The HUNT study has several strengths. It is covering a total population aged 20–100 years within a geographical area, which includes inland and coastal municipalities with varying characteristics. Since the age range is wide, groups of people with different cohort exposures are covered. The databank includes data on an extensive range of topics (> 6000 variables) where all data are linked to the unique PIN, which enables linkage of data for each of the participants and linkage to numbers of local, regional and national health registers, with nearly complete follow-up data [12]. The HUNT study has several advantages for epidemiologic and genetic research including cost efficiency, the large amounts of available clinical data, and the ability to analyze data over time [13]. Electronic phenotypes extracted from EHRs and other registries can be paired with genetic data to identify genes underlying common human diseases [14]. However, diagnostic accuracy is crucial when combining clinical data from health information databases to the genetic data.

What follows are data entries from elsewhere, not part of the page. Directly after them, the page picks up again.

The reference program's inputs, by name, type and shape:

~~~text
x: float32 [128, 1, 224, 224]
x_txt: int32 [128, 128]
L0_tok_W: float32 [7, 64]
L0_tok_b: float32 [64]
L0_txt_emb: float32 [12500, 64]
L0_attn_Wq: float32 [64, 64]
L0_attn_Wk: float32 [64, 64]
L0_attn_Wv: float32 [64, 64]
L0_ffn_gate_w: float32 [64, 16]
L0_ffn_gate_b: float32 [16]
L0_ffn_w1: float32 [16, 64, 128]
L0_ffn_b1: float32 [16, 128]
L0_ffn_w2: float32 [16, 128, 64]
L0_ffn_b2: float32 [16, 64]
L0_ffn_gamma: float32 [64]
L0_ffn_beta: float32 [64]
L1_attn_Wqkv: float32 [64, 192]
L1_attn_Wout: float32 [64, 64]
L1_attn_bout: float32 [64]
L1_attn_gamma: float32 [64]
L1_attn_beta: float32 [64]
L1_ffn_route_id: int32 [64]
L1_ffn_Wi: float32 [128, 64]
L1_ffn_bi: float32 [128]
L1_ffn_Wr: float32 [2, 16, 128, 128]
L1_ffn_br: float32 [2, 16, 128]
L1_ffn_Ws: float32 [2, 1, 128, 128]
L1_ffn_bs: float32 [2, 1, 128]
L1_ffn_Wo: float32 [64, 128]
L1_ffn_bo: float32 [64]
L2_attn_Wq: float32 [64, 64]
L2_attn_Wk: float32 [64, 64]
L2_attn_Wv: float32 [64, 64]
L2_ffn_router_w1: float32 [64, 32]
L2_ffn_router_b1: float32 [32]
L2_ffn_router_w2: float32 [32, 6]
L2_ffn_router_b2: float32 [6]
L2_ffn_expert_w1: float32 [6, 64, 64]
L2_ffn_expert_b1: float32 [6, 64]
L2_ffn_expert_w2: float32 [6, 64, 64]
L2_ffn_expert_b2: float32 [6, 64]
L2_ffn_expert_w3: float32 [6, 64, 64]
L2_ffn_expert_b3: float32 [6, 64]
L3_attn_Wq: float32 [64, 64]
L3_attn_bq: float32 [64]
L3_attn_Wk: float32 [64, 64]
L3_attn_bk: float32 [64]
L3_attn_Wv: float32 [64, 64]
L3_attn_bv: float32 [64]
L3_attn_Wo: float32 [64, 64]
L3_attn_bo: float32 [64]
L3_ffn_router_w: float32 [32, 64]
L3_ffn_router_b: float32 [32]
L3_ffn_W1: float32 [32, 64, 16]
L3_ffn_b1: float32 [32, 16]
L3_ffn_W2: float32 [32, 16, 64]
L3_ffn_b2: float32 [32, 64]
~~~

This study demonstrates that the overall quality of the clinical diagnosis of PD for participants in the HUNT study is not optimal. The ICD codes entered into health registers must be quality-assured before biological material obtained from these populations can be used in the search for new biomarkers for PD. Incorrect diagnosis of cases and controls may give biased effect size estimates and misleading association results.